Count every line in the entries below that contains the word "loop", and give only that number.

Saved data entries
------------------------------

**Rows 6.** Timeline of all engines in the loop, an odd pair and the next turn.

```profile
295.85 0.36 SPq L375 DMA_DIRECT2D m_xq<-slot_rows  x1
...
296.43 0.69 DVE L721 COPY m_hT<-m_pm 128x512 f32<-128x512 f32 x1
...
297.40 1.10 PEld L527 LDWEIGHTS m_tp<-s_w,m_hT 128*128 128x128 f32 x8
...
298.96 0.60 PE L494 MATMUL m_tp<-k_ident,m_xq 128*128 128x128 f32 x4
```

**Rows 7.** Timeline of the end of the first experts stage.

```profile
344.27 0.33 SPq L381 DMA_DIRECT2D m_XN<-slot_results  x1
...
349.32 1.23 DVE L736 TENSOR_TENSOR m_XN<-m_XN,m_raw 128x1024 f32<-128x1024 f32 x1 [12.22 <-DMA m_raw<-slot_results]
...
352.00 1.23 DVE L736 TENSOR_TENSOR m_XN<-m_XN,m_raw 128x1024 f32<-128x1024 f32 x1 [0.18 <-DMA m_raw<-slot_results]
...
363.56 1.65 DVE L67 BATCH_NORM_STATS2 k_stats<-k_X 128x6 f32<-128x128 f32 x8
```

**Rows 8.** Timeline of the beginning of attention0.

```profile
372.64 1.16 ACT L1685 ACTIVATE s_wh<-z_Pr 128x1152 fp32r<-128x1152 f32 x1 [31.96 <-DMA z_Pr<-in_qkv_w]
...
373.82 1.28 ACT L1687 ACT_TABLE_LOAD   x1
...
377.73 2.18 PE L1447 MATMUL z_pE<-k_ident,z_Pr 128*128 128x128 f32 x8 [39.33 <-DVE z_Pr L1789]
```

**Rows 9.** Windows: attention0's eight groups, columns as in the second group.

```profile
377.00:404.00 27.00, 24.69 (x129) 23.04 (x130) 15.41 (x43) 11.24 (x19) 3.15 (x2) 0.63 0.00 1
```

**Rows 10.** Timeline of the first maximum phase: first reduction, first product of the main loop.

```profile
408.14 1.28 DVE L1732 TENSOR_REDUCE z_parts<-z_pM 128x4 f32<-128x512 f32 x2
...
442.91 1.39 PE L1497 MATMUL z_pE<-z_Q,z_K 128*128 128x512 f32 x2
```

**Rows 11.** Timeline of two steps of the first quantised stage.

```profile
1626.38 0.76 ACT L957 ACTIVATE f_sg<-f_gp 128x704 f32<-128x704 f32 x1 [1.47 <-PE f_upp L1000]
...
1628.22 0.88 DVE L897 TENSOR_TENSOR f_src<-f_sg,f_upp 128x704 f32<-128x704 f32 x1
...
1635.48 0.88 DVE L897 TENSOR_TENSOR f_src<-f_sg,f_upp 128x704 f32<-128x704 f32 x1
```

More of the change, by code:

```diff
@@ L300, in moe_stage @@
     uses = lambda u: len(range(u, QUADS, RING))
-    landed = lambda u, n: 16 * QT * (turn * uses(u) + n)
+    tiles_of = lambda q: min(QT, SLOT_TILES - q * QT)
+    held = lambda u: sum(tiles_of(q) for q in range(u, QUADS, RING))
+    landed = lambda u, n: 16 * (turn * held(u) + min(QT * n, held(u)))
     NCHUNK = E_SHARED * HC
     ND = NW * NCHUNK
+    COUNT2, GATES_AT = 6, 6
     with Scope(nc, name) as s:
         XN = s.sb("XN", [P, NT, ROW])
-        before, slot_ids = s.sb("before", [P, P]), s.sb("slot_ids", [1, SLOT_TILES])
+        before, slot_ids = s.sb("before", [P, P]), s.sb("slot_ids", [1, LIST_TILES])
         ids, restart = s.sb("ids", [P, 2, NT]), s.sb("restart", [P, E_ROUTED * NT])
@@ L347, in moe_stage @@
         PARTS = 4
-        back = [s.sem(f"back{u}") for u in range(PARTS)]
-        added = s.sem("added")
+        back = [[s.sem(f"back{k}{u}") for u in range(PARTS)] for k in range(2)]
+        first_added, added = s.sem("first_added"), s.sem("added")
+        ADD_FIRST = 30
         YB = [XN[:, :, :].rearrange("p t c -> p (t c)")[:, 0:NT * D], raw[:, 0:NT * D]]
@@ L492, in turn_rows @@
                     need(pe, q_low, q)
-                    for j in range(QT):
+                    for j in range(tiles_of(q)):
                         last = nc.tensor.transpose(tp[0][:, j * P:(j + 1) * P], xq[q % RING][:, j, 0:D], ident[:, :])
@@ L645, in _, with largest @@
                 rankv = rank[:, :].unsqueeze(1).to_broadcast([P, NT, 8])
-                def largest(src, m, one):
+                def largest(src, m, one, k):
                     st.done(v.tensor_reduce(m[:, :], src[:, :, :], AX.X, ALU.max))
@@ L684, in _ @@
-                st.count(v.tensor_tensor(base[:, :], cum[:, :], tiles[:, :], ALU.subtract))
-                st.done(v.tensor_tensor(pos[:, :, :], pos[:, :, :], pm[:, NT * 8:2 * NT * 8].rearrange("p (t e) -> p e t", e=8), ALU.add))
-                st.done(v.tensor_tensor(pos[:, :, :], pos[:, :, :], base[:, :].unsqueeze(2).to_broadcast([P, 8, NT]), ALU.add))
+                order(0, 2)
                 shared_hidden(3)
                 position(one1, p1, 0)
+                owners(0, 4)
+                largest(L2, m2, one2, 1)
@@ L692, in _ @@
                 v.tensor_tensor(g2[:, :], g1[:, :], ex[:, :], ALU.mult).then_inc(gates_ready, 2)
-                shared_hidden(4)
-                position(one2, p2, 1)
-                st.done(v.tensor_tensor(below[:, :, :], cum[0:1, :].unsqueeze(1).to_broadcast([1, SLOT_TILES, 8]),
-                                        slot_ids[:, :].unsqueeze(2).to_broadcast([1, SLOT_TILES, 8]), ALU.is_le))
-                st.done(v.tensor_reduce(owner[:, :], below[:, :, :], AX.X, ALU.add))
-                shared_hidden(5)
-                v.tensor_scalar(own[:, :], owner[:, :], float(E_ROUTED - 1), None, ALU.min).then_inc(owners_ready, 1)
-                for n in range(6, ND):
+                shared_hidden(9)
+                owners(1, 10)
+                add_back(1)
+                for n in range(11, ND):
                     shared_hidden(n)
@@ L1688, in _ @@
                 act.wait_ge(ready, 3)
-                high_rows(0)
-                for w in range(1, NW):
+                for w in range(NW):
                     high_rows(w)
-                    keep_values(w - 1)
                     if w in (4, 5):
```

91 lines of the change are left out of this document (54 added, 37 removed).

------------------------------

# Solved problem
2